Xserve's top configuration now reaches to eight 3 GHz cores. Xserve's second socket is empty by default, making the standard config four cores, but the incremental config-to-order (CTO) cost to take the base Xserve to eight cores is just $500. The new Mac Pro elevates the standard configuration from four cores to eight while maintaining the previous Mac Pro's price level. That change is especially significant given that before today, a CTO eight core Mac Pro carried a premium of $1,200 over the standard four core system.

Apple claims that its new Mac Pro and Xserve deliver an impressively linear 1.9 to 2.3 times increase over the compute speed of prior four-core models, and with 800 MHz DDR2 memory (up from 667), 60 percent higher memory throughput. The new systems share support for PCI-Express 2.0 expansion cards, an option to upgrade to multiple 1 TB swappable hard drives, and when 4 GB FBDIMMs (fully buffered dual inline memory modules) are used, room for up to 32 GB of system memory. Both Xserve and Mac Pro are now shipping with 2 GB of RAM standard (previously 1 GB) and a SuperDrive dual-layer DVD burner.

Intel's Harpertown CPU is more energy efficient; Intel claims power consumption of 80 watts per socket, dropping to as little as 4 watts when idle. Apple has swapped out Xserve's redundant power supplies for stronger 750 watt units that exceed Energy Star 80 percent efficiency requirements. Mac Pro's system enclosure is identical to the previous model, while Xserve now has a USB 2.0 socket on its front panel.
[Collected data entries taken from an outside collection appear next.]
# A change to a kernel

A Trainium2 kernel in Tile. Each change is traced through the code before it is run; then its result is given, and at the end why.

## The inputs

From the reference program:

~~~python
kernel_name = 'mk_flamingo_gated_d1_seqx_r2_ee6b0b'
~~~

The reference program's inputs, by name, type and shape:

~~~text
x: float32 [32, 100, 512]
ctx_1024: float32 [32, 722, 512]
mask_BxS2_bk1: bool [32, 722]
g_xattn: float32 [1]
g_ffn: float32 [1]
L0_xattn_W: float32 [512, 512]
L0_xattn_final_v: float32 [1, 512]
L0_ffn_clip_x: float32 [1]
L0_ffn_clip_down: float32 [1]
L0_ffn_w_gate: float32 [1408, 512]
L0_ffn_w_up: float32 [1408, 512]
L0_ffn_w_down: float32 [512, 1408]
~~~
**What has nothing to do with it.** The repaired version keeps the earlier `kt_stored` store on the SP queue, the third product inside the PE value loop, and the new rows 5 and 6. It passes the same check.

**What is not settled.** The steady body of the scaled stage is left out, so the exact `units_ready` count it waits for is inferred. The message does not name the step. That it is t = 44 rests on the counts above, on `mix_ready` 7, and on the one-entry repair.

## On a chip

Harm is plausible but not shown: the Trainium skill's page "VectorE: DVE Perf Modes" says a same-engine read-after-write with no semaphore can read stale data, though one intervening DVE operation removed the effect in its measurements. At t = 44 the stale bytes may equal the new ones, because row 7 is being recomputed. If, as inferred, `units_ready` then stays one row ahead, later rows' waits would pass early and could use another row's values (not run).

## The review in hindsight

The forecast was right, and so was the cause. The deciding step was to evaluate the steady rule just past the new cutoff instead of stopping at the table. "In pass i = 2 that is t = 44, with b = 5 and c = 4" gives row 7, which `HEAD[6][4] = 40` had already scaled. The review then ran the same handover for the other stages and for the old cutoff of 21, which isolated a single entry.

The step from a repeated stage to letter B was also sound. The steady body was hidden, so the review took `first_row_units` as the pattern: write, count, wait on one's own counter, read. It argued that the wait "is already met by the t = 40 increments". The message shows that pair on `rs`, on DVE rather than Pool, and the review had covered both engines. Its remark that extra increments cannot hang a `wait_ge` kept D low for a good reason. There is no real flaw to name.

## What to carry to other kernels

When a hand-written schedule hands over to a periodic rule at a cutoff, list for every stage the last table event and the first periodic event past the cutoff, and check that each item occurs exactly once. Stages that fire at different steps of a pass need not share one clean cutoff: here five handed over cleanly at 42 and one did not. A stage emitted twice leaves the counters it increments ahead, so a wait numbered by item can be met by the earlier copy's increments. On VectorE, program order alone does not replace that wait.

Mac Pro and Xserve ship standard with discrete AMD/ATI 3-D graphics processing units (GPUs). Mac Pro's baseline config utilizes the Radeon HD 2600 XT with 256 MB of video memory, while Xserve ships with an on-board Radeon X1300. Mac Pro can support up to four AMD/ATI or NVidia graphics cards, while a 16x PCI-Express slot on Xserve permits the optional use of a standalone graphics adapter to supplant the built-in GPU.

AMD/ATI graphics cards are available now. An Apple spokesman said that optional NVidia graphics cards are "several weeks away."
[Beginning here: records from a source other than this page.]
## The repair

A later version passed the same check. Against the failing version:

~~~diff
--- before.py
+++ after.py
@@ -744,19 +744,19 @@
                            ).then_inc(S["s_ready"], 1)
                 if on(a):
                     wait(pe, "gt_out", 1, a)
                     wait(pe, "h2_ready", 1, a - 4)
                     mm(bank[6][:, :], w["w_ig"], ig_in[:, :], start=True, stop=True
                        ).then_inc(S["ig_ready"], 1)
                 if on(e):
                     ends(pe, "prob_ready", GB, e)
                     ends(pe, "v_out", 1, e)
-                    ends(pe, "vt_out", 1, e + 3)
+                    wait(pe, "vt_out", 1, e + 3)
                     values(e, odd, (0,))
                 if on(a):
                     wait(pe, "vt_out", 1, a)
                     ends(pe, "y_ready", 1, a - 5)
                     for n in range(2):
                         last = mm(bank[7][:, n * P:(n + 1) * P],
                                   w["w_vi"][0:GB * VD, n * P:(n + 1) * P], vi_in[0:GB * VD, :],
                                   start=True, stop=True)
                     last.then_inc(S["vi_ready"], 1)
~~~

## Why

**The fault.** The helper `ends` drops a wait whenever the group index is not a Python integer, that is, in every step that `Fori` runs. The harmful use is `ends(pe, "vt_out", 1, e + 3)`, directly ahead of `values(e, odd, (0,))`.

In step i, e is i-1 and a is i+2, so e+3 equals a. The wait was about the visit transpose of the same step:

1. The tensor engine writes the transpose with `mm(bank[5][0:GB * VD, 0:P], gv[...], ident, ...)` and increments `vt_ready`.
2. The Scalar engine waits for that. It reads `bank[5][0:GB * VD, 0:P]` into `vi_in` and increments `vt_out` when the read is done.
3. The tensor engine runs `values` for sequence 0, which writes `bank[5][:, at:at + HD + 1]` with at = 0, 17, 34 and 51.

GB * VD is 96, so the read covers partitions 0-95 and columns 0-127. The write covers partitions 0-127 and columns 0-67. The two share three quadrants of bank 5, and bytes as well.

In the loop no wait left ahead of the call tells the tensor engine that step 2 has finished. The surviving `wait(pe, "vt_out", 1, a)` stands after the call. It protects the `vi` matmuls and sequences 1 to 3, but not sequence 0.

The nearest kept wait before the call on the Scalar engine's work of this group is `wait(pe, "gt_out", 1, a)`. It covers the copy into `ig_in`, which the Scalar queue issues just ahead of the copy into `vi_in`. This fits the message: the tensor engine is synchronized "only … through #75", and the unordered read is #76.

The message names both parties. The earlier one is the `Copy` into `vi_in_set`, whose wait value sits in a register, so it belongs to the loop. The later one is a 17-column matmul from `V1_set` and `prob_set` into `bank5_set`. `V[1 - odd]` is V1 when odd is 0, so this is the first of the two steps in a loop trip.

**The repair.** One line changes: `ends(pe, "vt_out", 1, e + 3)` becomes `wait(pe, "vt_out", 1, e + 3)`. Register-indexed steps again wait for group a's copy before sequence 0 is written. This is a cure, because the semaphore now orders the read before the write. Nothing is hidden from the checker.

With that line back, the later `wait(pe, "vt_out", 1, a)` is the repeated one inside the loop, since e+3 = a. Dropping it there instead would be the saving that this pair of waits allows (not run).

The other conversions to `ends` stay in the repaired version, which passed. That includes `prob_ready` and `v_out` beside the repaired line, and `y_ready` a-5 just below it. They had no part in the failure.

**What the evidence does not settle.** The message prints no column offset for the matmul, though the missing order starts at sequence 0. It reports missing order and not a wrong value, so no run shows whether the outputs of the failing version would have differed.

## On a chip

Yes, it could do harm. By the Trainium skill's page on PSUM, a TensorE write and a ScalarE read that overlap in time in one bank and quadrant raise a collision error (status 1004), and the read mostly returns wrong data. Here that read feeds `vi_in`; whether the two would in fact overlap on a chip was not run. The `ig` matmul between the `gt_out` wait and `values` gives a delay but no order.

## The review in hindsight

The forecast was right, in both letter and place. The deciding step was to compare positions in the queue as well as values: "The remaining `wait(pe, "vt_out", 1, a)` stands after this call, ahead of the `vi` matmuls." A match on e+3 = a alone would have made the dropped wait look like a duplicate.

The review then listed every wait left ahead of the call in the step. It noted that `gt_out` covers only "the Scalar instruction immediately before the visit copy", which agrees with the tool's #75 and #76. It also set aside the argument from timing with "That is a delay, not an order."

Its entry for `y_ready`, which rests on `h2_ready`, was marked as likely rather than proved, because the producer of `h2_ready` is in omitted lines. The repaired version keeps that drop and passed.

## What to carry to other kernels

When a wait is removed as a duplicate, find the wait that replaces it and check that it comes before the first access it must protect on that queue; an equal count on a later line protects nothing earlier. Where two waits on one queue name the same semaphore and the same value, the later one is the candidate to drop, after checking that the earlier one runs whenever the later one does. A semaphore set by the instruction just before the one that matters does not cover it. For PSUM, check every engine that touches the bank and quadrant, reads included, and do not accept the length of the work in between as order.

Apple's systems are engineered in-house, not based on Intel reference designs. Mac Pro and Xserve are thoroughly instrumented for multi-point monitoring of power utilization, temperature and fan speed. Both systems have standard swappable hard drive backplanes--Mac Pro has four internal swappable drive bays, while Xserve has three front-facing bays--and the option to use either Serial ATA or Serial Attached SCSI (SAS) drives. SAS is new to this generation of Mac Pro, a benefit of the optional hardware RAID controller. The same RAID controller is an option for Xserve, but Xserve is capable of using any mix of SATA and SAS drives without the RAID option.

At $2,799, the standard Mac Pro ships with two 2.8 GHz quad-core Xeon CPUs, an AMD/ATI Radeon HD 2600 XT graphics card with 256 MB of video RAM, a 320 GB SATA hard drive, a 16X SuperDrive DVD burner with dual-layer support, Bluetooth 2.0, 2 GB of 800 MHz DDR2 memory, and Apple's wired aluminum keyboard and Mighty Mouse. Mac Pro ships with OS X Leopard and the iLife '08 personal digital media suite installed.
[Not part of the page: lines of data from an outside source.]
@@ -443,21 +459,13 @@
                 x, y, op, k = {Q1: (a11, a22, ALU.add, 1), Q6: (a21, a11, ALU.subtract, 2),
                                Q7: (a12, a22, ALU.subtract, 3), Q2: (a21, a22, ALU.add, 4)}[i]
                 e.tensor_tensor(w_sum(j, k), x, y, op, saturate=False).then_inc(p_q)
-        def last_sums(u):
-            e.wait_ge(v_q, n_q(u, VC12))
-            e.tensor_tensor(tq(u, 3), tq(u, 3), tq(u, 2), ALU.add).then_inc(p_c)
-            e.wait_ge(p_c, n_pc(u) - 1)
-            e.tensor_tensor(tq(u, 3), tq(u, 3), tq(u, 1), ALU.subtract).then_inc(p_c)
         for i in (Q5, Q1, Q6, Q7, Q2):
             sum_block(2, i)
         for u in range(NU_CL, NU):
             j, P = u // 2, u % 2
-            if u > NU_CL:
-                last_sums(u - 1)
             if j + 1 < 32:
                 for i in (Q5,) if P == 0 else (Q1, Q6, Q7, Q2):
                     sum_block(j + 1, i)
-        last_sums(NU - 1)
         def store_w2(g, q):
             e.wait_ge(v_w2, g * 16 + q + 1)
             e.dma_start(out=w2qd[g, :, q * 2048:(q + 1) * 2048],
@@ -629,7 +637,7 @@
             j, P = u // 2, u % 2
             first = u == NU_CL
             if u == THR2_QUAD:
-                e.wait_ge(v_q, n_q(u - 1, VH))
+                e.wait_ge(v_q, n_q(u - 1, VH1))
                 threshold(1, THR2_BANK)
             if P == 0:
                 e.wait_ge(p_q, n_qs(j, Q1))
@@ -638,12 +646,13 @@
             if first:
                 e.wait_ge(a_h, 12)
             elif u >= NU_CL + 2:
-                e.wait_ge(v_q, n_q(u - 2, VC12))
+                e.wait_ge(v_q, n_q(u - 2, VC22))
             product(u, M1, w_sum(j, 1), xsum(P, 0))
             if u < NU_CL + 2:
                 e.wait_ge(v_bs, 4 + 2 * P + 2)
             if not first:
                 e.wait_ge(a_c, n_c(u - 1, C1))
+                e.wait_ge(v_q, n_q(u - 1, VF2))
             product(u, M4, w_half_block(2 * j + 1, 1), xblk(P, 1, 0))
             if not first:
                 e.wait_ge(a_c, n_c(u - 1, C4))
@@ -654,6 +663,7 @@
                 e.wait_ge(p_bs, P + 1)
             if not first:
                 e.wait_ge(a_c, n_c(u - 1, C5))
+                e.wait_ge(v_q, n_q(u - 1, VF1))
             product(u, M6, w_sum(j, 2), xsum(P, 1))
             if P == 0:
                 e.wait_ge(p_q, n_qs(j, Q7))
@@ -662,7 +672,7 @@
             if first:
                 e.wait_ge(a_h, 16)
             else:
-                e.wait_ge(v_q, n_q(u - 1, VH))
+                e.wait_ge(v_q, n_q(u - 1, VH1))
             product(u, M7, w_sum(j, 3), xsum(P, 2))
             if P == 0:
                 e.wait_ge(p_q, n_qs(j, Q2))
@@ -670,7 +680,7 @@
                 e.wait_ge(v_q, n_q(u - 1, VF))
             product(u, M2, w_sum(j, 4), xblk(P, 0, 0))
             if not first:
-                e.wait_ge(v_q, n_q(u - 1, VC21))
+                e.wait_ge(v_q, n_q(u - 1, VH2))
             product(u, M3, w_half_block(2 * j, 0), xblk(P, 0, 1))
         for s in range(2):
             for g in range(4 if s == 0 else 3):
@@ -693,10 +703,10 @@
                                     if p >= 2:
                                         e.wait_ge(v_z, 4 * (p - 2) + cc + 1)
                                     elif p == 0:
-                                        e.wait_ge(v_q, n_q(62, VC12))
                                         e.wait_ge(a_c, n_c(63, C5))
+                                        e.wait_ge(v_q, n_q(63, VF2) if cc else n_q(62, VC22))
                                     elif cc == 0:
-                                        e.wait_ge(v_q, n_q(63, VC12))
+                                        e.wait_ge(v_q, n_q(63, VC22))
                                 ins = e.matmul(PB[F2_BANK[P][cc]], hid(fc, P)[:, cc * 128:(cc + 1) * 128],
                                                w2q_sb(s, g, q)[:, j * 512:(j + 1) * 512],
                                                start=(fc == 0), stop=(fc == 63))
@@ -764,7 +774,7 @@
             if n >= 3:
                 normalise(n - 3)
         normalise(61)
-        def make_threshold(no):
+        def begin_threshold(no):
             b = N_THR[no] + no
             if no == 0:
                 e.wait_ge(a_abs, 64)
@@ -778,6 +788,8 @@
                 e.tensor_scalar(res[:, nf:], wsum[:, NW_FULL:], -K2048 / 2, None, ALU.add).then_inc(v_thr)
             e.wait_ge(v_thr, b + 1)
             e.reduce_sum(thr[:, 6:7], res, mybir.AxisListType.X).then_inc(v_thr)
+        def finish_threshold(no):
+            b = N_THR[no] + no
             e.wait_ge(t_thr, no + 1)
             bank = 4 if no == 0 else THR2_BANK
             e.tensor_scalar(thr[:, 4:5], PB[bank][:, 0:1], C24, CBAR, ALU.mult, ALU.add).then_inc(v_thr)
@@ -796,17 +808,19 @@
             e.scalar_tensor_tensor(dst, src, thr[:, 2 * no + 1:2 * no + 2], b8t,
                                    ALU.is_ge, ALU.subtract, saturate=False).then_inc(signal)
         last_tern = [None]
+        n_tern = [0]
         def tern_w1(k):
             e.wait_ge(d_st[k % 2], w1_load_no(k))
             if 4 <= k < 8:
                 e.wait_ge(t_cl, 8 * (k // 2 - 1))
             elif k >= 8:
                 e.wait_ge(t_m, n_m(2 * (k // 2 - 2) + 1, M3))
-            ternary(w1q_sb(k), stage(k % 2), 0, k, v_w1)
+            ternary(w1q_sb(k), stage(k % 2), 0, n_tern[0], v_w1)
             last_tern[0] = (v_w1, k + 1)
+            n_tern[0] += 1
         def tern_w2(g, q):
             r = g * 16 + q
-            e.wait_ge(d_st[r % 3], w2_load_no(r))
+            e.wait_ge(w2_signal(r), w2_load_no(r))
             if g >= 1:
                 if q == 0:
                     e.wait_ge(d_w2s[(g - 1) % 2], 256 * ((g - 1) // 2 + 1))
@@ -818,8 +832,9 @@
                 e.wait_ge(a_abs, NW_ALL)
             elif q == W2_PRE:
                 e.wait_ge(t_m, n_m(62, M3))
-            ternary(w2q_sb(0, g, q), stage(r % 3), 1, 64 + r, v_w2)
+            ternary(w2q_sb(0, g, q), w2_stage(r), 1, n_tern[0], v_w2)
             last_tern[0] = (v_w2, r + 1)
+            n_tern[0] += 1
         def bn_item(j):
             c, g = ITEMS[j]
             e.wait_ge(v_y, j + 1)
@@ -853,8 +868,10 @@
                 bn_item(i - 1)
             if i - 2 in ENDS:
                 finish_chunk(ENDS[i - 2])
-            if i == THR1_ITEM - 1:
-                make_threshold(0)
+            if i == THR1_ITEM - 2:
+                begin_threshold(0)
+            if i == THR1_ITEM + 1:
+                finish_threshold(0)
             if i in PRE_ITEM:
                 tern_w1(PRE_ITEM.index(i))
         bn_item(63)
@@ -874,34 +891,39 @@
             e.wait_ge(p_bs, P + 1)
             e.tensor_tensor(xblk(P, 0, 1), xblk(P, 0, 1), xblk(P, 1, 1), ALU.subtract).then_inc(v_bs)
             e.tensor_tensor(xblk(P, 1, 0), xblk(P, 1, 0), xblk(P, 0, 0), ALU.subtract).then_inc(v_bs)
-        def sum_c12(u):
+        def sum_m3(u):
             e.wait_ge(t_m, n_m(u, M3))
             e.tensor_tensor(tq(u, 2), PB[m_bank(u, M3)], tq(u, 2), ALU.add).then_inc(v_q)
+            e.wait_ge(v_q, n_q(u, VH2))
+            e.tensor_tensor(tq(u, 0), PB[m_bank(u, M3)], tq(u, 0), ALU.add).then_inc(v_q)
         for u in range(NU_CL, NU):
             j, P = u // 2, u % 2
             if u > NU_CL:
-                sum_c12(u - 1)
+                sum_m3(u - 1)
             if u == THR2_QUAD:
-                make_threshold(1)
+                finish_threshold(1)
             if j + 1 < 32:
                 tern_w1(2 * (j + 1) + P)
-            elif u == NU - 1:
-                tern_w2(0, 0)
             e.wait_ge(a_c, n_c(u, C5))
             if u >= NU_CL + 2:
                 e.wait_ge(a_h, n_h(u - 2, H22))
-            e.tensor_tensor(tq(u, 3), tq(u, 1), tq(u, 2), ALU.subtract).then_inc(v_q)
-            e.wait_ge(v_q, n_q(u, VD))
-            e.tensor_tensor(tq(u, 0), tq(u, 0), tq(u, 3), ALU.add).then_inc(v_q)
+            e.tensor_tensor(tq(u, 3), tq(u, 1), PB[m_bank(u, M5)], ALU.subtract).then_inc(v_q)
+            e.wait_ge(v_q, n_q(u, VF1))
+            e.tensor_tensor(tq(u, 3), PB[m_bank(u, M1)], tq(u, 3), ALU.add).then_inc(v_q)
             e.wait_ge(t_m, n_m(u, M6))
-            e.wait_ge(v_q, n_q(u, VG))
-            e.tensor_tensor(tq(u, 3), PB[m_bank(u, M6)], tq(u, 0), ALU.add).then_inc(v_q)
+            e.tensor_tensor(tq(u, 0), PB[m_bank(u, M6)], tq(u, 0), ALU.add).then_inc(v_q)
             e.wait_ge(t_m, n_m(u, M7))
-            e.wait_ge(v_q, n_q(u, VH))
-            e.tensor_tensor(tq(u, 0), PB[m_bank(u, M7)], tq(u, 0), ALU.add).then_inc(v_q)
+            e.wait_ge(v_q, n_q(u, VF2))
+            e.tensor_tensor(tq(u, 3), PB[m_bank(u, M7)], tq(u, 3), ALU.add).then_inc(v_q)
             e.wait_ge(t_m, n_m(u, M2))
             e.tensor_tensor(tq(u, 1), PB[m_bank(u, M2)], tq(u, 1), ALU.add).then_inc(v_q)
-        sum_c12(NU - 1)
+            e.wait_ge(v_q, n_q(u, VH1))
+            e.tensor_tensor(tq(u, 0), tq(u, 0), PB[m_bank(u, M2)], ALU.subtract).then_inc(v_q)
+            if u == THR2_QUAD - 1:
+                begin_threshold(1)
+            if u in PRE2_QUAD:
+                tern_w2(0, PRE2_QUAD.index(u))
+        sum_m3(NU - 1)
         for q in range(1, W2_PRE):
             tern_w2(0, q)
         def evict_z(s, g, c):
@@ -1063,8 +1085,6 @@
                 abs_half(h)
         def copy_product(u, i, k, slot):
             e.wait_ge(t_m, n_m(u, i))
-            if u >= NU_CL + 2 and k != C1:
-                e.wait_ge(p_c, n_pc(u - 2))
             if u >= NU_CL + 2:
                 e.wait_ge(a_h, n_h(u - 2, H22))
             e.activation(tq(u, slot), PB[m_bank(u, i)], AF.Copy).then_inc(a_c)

In its $2,999 standard configuration, Apple's Xserve has a single quad-core, 2.8 GHz CPU, an 80 GB SATA hard drive, 2 GB of 800 MHz DDR2 memory and a slot-loading SuperDrive DVD burner. Both systems have a large catalog of configure-to-order options that are factory-installed and tested by Apple.

The new Mac Pro and Xserve are shipping today via Apple's on-line and retail stores, and through authorized resellers.